Bent u bereid de dubieuze praktijken van de Stellar-group te onderzoeken en onderdeel uit te laten maken van het onderzoek naar fraude, corruptie, witwasserij en matchfixing in de sport? Zo ja, kunt u dat zo snel mogelijk kenbaar maken? Zo nee, waarom niet?
Zoals eerder aangegeven richting uw Kamer, kan het Openbaar Ministerie (OM) geen mededelingen doen over waar het wel of geen onderzoek naar doet. Mogelijke belangen van opsporing en vervolging, en de privacy belangen van betrokkenen, liggen hieraan ten grondslag.
Deelt u de mening dat voetballertjes (en hun ouders/begeleiders) voor hun 16e levensjaar niet benaderd mogen worden voor een transfer omdat dit de sociale, persoonlijke en sportieve ontwikkeling van voetballertjes belemmert? Welk beleid voert u om kindtransfers te voorkomen?
Ja, die mening deel ik, met dien verstande dat niet de benadering maar de situatie na de transfer tot belemmering in de ontwikkeling van jonge voetballers kan leiden. Het beleid ter zake is geformuleerd door de internationale en nationale sportorganisaties. Ter bescherming van deze jonge talenten zijn er door FIFA heldere regels opgesteld over internationale transfers voor jonge spelers. Er mogen geen internationale overschrijvingen plaatsvinden van spelers onder de 18 jaar. Daarbij zijn er drie uitzonderingen waarvoor toestemming gevraagd moet worden aan de FIFA. Ten eerste wanneer ouders gaan verhuizen (niet-voetbalgerelateerde verhuizing), ten tweede met een transfer binnen de EU (of Europese economische ruimte) wanneer de speler tussen de 16 en de 18 jaar is en de club garanties geeft voor opleiding en huisvesting. En ten derde wanneer er sprake is van grensverkeer waarbij de speler binnen 50 km van de grens woont.
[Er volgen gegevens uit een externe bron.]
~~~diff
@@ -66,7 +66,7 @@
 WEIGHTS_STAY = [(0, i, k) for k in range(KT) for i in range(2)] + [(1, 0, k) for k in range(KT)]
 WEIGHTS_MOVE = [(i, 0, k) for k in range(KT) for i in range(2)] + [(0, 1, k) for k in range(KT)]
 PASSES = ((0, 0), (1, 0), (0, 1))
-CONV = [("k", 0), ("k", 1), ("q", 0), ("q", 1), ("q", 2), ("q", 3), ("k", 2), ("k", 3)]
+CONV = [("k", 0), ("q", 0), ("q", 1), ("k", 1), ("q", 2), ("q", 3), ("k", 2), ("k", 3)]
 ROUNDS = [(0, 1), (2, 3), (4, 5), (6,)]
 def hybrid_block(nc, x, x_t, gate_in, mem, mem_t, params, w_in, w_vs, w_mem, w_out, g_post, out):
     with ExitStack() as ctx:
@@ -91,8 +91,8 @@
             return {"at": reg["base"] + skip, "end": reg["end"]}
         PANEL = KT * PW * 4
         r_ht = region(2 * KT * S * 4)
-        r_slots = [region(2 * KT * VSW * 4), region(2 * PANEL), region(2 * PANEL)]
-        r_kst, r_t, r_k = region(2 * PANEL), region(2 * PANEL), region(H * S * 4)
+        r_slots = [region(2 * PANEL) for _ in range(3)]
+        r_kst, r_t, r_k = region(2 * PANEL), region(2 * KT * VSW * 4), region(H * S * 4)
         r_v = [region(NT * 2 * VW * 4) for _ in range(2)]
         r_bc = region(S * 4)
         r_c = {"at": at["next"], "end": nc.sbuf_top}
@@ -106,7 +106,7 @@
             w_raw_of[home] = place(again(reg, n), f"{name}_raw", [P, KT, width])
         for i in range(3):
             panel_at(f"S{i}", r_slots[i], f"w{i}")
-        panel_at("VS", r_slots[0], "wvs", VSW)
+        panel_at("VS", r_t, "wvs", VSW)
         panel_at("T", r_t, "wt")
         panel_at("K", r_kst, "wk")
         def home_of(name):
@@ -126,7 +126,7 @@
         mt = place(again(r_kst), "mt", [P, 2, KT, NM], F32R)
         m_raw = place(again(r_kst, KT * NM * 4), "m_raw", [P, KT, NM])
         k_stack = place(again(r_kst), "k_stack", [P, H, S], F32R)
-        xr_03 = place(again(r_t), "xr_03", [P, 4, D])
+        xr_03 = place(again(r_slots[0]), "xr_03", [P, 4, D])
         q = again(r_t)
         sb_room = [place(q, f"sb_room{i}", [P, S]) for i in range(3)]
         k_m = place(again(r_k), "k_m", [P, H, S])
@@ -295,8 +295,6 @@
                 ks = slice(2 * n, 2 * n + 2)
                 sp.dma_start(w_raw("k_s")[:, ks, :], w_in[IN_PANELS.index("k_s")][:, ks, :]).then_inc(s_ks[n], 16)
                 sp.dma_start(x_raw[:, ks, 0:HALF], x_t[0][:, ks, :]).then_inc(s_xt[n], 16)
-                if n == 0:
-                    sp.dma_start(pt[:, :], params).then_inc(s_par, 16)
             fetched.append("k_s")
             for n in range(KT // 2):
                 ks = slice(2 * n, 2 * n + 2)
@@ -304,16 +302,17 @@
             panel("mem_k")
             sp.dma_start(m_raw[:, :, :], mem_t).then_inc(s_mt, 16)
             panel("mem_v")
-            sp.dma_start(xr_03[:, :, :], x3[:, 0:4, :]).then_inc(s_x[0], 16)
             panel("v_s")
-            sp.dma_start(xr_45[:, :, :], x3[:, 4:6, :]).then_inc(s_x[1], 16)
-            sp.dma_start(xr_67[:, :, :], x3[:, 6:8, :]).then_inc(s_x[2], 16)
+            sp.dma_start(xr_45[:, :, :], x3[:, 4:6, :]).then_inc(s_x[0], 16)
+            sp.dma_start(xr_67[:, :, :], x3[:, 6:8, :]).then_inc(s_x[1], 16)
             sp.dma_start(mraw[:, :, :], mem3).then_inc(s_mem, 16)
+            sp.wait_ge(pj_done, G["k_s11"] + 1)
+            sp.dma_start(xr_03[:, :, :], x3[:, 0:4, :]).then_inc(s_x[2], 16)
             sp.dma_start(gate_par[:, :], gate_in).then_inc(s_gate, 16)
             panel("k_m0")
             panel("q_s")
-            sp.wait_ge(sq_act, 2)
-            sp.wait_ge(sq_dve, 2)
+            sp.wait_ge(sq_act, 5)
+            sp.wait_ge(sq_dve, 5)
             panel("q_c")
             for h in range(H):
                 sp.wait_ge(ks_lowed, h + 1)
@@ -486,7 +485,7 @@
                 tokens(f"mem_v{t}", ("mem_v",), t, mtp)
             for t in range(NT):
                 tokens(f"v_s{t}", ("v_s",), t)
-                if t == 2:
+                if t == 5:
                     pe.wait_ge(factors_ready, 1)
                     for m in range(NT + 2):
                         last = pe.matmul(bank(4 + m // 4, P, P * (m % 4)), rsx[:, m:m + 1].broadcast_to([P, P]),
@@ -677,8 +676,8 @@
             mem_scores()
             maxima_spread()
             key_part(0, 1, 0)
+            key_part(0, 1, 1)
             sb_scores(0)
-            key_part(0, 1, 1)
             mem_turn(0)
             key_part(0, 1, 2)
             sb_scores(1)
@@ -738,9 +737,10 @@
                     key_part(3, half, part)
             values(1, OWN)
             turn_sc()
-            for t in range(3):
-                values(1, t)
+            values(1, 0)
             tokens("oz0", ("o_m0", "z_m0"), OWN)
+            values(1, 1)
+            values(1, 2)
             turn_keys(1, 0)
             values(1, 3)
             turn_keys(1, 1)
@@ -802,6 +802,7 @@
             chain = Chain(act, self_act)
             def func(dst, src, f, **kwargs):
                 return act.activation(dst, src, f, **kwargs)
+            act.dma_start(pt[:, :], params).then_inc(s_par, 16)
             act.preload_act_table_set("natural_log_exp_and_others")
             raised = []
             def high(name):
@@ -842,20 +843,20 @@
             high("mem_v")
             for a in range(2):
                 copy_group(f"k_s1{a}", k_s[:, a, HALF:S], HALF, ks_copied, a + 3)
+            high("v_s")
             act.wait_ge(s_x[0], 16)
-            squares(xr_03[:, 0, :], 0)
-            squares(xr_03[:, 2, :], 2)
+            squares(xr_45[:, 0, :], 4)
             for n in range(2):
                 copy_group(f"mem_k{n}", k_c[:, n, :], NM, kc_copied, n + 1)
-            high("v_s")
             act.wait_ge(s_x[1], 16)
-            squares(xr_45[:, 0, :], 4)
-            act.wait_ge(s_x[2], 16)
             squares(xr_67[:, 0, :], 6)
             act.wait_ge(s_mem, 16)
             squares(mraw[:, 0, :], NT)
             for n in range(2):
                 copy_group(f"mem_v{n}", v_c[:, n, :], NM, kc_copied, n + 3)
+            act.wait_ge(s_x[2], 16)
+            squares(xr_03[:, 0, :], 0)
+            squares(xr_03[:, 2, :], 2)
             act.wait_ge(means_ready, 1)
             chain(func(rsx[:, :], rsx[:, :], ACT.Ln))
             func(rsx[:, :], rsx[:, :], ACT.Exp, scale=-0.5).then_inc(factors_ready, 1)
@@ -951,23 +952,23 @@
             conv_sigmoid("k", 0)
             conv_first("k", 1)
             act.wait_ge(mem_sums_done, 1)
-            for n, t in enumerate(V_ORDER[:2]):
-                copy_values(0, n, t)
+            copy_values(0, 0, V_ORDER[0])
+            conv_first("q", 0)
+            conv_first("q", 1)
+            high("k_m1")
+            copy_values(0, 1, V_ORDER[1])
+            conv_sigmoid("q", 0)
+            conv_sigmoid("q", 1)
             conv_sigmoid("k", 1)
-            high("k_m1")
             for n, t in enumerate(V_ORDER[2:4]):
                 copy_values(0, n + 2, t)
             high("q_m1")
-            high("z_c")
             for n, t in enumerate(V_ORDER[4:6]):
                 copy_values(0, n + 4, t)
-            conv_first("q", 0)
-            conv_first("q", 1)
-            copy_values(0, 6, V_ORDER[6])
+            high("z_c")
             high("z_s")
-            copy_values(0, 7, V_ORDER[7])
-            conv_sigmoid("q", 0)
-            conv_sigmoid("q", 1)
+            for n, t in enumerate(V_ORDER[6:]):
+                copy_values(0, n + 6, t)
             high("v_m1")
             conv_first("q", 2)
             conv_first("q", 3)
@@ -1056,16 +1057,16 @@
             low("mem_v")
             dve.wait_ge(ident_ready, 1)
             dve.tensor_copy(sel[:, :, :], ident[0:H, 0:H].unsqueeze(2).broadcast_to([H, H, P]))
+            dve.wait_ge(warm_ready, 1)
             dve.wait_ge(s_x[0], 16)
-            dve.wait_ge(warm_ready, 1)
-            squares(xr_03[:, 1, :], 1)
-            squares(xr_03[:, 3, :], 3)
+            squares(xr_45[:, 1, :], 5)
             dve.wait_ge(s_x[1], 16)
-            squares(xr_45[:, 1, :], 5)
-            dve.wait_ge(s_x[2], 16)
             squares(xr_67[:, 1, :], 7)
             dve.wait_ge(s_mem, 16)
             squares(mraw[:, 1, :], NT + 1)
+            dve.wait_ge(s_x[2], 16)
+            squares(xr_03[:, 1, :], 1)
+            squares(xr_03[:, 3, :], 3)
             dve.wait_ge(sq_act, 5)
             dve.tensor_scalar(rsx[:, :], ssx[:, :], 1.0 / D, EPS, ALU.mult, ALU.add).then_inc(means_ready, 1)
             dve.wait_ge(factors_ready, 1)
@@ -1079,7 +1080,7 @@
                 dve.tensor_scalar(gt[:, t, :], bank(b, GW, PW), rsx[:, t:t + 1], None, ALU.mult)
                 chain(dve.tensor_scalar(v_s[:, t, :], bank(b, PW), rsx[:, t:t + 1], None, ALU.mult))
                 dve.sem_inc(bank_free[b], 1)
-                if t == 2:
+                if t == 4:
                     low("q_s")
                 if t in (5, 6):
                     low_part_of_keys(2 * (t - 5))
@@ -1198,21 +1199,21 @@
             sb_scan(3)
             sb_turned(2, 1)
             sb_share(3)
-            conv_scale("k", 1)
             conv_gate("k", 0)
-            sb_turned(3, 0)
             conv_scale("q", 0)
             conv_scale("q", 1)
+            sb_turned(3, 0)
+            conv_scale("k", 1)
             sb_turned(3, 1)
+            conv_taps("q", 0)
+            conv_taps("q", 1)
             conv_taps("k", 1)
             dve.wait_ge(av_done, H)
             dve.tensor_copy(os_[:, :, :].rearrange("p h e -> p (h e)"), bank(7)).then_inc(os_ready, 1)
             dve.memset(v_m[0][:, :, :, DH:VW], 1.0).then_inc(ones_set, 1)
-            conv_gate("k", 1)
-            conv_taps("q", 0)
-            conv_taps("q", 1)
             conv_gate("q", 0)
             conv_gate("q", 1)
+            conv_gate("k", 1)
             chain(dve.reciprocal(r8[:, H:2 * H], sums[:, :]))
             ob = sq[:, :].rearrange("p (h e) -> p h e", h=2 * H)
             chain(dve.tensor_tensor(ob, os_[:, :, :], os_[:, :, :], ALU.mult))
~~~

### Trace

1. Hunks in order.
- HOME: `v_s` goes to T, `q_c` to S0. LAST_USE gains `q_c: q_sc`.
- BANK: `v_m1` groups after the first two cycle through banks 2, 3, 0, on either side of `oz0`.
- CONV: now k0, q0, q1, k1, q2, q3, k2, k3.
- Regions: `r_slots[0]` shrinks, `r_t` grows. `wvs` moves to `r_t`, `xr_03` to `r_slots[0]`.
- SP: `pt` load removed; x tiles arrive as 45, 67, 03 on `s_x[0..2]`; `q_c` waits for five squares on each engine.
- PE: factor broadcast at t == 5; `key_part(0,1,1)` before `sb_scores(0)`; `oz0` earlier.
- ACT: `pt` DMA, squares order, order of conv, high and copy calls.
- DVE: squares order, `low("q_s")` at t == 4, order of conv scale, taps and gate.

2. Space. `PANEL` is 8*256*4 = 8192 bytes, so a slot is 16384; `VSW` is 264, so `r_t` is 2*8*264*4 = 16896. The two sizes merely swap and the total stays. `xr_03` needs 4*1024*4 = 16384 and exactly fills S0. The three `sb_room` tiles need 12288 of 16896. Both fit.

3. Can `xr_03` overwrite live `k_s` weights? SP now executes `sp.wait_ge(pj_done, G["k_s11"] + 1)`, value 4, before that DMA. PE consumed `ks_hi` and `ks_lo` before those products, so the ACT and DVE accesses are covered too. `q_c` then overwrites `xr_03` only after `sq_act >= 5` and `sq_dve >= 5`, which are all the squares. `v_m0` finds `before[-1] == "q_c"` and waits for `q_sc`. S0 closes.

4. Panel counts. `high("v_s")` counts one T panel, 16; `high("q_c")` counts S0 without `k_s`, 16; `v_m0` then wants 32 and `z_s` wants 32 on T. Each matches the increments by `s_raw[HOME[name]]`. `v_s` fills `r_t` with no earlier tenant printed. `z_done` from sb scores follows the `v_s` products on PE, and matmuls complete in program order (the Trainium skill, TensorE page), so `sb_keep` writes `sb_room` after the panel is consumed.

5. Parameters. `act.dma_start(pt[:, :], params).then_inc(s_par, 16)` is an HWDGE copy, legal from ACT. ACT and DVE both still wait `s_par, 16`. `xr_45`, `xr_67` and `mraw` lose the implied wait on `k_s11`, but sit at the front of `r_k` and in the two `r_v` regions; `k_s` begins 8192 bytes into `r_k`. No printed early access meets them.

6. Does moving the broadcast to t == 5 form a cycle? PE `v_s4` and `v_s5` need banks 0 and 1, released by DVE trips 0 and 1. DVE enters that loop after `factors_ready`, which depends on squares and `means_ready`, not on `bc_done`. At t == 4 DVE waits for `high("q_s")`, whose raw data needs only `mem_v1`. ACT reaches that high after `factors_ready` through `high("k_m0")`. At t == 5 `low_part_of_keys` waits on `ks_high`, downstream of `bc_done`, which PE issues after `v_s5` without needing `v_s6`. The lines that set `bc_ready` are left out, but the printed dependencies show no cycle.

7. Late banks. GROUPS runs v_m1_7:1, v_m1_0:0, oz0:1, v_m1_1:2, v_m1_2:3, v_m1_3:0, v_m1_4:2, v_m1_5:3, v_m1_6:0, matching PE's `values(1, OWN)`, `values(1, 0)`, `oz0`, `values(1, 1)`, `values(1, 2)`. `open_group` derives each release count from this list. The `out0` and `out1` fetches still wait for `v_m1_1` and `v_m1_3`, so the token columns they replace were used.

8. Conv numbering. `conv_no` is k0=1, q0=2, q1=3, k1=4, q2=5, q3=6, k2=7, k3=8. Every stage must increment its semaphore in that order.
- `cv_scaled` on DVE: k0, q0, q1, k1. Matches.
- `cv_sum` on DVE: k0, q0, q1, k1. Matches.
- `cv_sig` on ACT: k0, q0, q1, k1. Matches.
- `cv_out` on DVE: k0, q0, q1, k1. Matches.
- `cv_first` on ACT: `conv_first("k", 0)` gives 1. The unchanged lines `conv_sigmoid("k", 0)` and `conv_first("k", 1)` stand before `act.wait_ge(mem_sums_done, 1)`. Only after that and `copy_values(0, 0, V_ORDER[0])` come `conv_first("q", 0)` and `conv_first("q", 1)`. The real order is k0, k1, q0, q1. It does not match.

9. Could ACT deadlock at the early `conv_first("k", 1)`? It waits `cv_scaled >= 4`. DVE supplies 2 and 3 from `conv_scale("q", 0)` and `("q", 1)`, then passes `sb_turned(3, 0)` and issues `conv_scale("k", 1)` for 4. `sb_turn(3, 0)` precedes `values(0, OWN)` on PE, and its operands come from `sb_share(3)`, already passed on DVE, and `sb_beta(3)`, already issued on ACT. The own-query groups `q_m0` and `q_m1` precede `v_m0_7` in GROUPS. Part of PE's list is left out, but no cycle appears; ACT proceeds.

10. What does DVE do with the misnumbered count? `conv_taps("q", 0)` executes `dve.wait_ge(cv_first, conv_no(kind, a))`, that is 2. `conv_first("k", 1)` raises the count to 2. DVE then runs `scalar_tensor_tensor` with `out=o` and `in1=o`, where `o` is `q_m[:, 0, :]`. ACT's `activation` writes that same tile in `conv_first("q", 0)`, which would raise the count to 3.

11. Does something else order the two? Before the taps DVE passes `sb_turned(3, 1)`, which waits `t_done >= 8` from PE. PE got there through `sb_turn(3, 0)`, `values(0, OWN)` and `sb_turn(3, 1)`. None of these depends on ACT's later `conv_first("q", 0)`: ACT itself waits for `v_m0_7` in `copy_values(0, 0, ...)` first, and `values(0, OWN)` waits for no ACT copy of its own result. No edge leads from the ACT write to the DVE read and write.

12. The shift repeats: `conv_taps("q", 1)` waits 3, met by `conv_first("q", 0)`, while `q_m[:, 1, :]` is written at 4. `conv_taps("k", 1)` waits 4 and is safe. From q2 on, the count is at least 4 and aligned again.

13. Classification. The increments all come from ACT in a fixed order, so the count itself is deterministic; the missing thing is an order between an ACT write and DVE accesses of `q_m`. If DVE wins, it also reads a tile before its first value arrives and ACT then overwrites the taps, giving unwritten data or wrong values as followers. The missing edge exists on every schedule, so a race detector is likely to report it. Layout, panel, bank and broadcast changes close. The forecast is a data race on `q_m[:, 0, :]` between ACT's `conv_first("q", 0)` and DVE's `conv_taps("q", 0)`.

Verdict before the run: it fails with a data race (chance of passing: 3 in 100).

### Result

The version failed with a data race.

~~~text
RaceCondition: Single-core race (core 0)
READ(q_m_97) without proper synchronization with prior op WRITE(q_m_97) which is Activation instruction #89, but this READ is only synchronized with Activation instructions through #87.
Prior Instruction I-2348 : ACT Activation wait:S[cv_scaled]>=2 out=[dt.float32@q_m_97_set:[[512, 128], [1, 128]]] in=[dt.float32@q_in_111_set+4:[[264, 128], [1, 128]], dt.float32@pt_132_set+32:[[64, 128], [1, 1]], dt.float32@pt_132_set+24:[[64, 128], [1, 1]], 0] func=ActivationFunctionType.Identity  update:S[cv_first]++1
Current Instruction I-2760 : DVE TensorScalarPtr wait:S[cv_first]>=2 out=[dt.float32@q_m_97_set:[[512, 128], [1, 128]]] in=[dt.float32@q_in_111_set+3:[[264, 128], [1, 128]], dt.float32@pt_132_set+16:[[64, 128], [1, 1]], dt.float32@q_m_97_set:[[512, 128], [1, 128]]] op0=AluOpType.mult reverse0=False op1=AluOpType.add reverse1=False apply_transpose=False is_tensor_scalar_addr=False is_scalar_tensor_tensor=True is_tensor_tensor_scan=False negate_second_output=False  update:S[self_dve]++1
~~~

In Nederland werkt de KNVB samen met onder meer vertegenwoordigers van intermediairs, vakbonden en voetbalverenigingen om jeugdige spelers te beschermen. Samen met de werkgroep spelersmakelaars ontwikkelt de KNVB een certificeringsysteem voor organisaties waarbij intermediairs zijn aangesloten. De kwaliteit van spelersmakelaars die zijn aangesloten bij gecertificeerde organisaties wordt op deze wijze bewaakt. Niet gecertificeerde organisaties mogen geen contracten afsluiten in Nederland.
Welke effecten van de regel die transfers voor minderjarige voetballertjes sinds 2009 verbiedt, ervaart u? Hoe beoordeelt u de effectiviteit van deze regel? Welke tekortkomingen signaleert u?
FIFA heeft de verantwoordelijkheid om internationale transfers van jeugdigen te toetsen. In 2009 zijn hiertoe de regels van transfers voor minderjarigen aangescherpt door invoering van het Transfer Matching System dat alle internationale transacties controleert. Alle nationale voetbalbonden moeten daar verplicht gebruik van maken. Transfers kunnen pas plaatsvinden na goedkeuring door FIFA. Voor kinderen vanaf 10 jaar moet goedkeuring worden gevraagd aan FIFA voor een transfer naar het buitenland. Op nationaal niveau heb ik van de KNVB begrepen dat de huidige regels voldoen.
Wie houdt in Nederland en op internationaal niveau toezicht op de naleving van de reglementen om te voorkomen dat minderjarige voetballertjes verhandeld worden?
FIFA en de nationale sportbonden zijn verantwoordelijk voor het toezicht op de naleving van deze reglementen. Wanneer in Nederland geregistreerde intermediairs (spelersmakelaars) de FIFA-reglementen hebben overtreden, dan wordt dit voorgelegd aan de aanklager betaald voetbal en volgt zeer waarschijnlijk een tuchtzaak. Voorwaarde is wel dat het incident in Nederland moet hebben plaatsgevonden. Wanneer het in een ander land gebeurt is het de verantwoordelijkheid van de sportbond van het betreffende land en het kan daarnaast aangekaart worden bij de FIFA.
Welke rol heeft de Koninklijke Nederlandse Voetbalbond (KNVB) om te voorkomen dat minderjarige voetballertjes vanuit Nederland verhandeld worden? Hoe werkt zij samen met de voetbalclubs?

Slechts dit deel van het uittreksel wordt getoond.